Typical MDX examples for "give me the top 5 Bs for each A" look like this:
-- return top 5 clients for each firm
select
[Measures].[Amount] on columns,
NON EMPTY generate(
[Firms].[Firm Name].Children,
crossjoin(
[Firms].[Firm Name].CurrentMember,
TopCount([Clients].[Client Name].Children, 5, [Measures].[Amount])
)
)
on rows
from [FirmsAndClients]
I'm prototyping a UI that does a lot of these "top 5" type queries, so I'm looking for any tips to speed them up in particular, especially when crossjoin(A, B) has mostly null measure values.

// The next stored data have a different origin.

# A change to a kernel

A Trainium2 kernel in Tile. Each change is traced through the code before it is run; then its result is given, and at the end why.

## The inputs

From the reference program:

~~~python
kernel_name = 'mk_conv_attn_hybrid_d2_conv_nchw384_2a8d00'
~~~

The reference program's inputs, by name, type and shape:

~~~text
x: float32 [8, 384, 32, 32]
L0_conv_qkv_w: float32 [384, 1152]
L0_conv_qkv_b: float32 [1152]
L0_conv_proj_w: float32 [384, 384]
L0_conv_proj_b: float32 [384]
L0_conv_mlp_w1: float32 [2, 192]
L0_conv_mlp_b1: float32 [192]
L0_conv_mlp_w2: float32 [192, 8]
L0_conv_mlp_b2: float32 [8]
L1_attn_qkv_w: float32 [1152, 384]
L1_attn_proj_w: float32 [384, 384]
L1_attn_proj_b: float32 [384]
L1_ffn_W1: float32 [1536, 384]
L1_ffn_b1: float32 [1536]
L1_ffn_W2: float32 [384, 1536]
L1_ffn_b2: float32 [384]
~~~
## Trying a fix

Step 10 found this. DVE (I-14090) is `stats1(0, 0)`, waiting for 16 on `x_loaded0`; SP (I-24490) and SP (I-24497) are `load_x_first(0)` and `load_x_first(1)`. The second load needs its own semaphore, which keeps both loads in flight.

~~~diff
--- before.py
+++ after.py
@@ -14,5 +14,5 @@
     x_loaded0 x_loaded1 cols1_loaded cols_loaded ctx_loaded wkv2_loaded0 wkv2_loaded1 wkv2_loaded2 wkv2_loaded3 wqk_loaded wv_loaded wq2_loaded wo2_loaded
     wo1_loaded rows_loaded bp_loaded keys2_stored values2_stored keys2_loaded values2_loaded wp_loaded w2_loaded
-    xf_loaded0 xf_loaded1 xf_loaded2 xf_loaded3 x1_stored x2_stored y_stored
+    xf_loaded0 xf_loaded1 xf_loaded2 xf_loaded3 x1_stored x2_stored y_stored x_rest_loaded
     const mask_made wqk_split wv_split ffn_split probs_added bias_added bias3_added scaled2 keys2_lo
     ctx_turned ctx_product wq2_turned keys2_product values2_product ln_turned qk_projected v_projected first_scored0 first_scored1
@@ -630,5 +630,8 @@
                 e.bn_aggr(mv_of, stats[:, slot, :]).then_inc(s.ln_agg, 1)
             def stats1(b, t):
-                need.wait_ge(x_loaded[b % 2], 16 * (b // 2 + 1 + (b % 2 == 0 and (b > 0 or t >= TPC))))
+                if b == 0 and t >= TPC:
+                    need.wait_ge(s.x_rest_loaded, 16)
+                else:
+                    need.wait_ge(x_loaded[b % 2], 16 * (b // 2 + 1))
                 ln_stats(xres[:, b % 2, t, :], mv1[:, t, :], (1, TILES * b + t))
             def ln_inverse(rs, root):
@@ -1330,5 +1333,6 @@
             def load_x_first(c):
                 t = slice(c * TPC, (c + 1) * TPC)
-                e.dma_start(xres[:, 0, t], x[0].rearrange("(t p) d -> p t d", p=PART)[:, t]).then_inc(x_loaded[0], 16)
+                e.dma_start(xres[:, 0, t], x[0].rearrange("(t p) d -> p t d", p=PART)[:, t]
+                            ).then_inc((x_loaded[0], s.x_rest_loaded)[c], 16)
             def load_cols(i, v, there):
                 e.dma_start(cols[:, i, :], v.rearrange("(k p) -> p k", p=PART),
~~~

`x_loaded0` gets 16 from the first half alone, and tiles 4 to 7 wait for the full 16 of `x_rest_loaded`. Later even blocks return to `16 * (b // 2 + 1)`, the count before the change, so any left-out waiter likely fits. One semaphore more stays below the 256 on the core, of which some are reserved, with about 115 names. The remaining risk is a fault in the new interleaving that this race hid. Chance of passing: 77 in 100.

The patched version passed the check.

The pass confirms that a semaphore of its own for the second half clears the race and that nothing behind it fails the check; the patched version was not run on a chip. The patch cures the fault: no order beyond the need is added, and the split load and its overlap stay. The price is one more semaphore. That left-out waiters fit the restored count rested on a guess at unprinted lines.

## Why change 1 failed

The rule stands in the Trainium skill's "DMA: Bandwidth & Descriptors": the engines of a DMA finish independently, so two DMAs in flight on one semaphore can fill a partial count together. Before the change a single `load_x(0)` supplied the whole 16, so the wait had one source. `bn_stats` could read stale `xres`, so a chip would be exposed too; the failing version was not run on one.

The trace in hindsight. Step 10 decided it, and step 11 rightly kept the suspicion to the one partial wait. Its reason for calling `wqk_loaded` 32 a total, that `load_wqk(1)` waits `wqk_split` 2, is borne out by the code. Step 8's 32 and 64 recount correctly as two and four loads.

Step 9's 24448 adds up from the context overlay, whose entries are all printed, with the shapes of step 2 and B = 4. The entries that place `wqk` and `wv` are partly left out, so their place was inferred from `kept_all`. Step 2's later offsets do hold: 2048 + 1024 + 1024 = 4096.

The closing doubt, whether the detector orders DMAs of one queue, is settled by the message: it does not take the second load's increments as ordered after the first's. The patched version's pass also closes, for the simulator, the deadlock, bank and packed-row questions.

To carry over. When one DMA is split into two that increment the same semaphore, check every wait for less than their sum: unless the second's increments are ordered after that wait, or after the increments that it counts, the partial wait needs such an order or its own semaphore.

In this particular case Firms x Clients was big (n=5000 x n=20,000, more or less) and sparse, and I was able to speed things up by a factor of about 100 by replacing the NON EMPTY with a filter(NOT ISEmpty) inside the crossjoin:
-- return top 5 clients for each firm
select
[Measures].[Amount] on columns,
generate(
[Firms].[Firm Name].Children,
crossjoin(
[Firms].[Firm Name].CurrentMember,
TopCount(
filter([Clients].[Client Name].Children, NOT IsEmpty([Measures].[Amount]))
5,
[Measures].[Amount])
)
)
on rows
from [FirmsAndClients]
I was hoping to get a further performance benefit from pre-warming the SSAS caches by running similar queries, but I've discovered the above query (i.e. the one with "filter") is equally slow when run against warm and cold caches. Playing with Sql Profiler, I've discovered part of why this might be: While SSAS is caching portions of the underlying cube data, it doesn't seem to cache the results from the query-as-a-whole, nor does it seem to cache the intermediate sets created by generate or by crossjoin. Thus it has to redo the generate and crossjoin and topcount each time I repeat the query. And even even though each topcount appears to take 1ms or less, those milliseconds add up when iterating across thousands of Firms.
Any tips on what I can do, at the MDX level or the cube level or the Sql Server tuning level? In the SQL world I could get some mileage out of creating an index on the columns I wanted to sort by. As far as I know there's nothing like that for OLAP, though.
Conceivably this is a more general question of what to do when you want to speed up an MDX query that involves complicated sorting and filtering (which apparently doesn't sit 100% well with the SSAS caching system).